Distributed Training
create_distributed_dataloader wraps VolumeCollectionDataset with PyTorch's DistributedSampler for DDP. It handles data partitioning only — process group initialization and model wrapping are the user's responsibility. SegmentationDataset does not have distributed support; users needing distributed segmentation training should manage the DistributedSampler manually.
loader = create_distributed_dataloader(collections, rank=rank, world_size=world_size)
# User must call set_epoch(loader, epoch) each epoch for proper shuffling
Worker Process Isolation
PyTorch DataLoader forks worker processes. Each forked process needs its own TileDB context because libtiledb's internal state (memory pools, S3 connections) cannot be shared across process boundaries.
worker_init_fn calls ctx_for_process() to create an isolated TileDB context per worker.
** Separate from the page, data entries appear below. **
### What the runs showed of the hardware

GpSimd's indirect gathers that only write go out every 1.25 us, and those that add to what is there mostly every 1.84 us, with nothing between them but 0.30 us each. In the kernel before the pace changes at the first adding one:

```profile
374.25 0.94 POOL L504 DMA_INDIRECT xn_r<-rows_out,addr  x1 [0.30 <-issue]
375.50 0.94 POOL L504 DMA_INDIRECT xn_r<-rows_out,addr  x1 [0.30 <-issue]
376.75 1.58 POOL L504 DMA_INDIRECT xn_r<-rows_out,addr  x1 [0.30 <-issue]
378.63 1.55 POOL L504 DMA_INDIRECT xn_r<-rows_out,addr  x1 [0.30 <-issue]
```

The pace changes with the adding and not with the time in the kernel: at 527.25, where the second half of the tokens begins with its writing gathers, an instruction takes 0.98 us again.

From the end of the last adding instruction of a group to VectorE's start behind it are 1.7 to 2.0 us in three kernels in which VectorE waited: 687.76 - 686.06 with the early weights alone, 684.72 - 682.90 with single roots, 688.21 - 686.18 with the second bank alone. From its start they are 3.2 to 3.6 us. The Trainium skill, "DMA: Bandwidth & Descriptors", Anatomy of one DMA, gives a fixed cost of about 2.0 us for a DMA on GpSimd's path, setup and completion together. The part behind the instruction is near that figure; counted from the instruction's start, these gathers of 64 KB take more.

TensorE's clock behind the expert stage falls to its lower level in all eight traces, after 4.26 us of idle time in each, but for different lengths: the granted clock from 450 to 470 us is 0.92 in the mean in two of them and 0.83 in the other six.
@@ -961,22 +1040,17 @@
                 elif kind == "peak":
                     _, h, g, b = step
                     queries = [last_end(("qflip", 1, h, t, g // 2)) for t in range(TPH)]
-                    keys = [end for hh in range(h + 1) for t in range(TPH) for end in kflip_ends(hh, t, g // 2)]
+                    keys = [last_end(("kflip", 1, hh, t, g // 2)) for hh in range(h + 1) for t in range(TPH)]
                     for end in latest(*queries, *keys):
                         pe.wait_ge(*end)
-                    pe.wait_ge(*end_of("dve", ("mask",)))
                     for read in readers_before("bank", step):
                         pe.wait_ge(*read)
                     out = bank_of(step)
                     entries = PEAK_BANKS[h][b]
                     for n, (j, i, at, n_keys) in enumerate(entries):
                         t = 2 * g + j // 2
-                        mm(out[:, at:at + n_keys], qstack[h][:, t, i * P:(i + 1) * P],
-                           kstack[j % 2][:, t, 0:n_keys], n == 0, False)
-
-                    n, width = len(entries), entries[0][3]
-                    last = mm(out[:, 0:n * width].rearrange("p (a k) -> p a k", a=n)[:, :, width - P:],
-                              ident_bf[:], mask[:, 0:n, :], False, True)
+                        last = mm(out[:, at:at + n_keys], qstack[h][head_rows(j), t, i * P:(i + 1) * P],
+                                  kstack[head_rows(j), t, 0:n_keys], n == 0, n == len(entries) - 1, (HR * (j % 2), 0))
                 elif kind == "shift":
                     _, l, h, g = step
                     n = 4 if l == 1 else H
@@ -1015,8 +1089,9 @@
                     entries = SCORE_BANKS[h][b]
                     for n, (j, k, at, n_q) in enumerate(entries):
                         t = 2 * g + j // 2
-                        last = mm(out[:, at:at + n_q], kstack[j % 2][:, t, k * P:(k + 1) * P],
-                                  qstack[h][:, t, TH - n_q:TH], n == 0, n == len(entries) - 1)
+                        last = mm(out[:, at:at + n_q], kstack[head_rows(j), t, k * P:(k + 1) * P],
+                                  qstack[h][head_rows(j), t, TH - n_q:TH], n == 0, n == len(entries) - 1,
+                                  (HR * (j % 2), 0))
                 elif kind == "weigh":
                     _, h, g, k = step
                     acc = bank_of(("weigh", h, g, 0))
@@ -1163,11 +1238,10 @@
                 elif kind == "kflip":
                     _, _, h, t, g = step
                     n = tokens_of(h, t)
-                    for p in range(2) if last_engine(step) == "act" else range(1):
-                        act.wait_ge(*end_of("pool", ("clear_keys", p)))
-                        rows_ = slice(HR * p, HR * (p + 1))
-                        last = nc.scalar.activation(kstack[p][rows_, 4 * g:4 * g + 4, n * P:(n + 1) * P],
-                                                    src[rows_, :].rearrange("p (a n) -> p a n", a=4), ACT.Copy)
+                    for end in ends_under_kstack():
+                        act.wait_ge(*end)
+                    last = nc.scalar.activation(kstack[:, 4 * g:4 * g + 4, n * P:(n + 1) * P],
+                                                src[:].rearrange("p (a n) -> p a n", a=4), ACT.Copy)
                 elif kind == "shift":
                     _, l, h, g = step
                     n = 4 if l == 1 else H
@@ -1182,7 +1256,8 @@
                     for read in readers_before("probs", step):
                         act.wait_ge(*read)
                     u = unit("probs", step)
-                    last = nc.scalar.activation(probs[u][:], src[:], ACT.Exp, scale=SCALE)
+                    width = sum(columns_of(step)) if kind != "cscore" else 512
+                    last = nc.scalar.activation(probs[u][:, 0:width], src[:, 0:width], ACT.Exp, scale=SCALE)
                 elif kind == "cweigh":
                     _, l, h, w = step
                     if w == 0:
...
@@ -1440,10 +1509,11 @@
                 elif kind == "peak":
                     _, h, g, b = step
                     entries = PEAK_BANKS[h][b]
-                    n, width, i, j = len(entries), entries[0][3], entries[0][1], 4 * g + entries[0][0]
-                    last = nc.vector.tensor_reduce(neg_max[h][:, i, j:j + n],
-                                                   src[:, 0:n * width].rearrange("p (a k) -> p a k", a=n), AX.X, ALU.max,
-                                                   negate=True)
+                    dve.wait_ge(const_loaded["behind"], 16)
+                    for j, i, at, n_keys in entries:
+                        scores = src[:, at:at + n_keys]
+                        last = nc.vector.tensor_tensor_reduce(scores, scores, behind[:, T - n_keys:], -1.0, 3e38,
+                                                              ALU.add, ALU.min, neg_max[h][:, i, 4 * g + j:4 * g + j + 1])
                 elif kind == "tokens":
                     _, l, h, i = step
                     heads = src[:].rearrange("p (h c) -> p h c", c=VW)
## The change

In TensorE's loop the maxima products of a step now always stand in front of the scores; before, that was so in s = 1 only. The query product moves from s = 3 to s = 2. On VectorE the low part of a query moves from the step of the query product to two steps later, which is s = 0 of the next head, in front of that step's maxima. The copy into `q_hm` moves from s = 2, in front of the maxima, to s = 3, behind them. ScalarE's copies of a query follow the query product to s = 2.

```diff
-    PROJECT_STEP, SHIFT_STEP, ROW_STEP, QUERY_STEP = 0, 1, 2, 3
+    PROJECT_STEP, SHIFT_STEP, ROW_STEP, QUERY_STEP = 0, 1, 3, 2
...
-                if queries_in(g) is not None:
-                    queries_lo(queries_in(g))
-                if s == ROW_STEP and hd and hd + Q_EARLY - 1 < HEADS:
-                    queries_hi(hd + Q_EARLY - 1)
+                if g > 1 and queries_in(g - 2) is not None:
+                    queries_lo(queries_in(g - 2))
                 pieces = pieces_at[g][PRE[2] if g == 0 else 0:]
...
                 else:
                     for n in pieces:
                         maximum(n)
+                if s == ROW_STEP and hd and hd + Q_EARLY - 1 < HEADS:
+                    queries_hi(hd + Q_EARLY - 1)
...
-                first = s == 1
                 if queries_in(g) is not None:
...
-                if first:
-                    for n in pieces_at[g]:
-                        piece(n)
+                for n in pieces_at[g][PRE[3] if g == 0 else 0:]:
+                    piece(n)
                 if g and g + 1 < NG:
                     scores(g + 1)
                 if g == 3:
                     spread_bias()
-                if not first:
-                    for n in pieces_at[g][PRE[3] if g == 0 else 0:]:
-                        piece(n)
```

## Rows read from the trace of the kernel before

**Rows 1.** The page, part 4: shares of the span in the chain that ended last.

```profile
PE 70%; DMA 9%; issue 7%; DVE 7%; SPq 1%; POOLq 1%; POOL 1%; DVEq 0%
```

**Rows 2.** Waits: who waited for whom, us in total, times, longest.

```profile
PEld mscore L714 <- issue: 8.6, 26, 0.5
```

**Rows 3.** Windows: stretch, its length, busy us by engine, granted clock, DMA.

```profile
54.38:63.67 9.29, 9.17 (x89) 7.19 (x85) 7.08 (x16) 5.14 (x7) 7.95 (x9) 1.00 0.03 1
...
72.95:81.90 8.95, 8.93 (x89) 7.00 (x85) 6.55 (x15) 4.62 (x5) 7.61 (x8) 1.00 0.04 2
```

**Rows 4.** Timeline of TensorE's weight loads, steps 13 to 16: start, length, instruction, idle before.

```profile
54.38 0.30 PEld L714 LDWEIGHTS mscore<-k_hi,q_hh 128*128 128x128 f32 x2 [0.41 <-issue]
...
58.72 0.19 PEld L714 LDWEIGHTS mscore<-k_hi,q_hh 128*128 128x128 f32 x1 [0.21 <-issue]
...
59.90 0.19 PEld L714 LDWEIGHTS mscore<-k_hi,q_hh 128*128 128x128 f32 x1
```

This is configured automatically by all factory functions when num_workers > 0.
Trade-offs
| Optimized for | Not covered |
|---|---|
| Random patch access (TileDB sub-array reads) | Streaming / sequential access patterns |
| Medical imaging volumes (3D/4D dense arrays) | Sparse data (point clouds, meshes) |
| MONAI dict-transforms + TorchIO (via compat layer) | Custom transform protocols |
| Single-node + DDP training | Model-parallel or pipeline-parallel |
| Foreground-biased sampling (pre-computed) | Online hard-example mining |
RNG Design
Patch sampling RNG differs by dataset: SegmentationDataset uses np.random.default_rng(seed=None) (unseeded, so each call produces a different patch), while VolumeCollectionDataset uses np.random.default_rng(seed=idx) (deterministic per index for reproducibility). Combined with DataLoader shuffling and persistent_workers, this ensures diversity across epochs. For distributed training, DistributedSampler.set_epoch() re-seeds the sampler each epoch.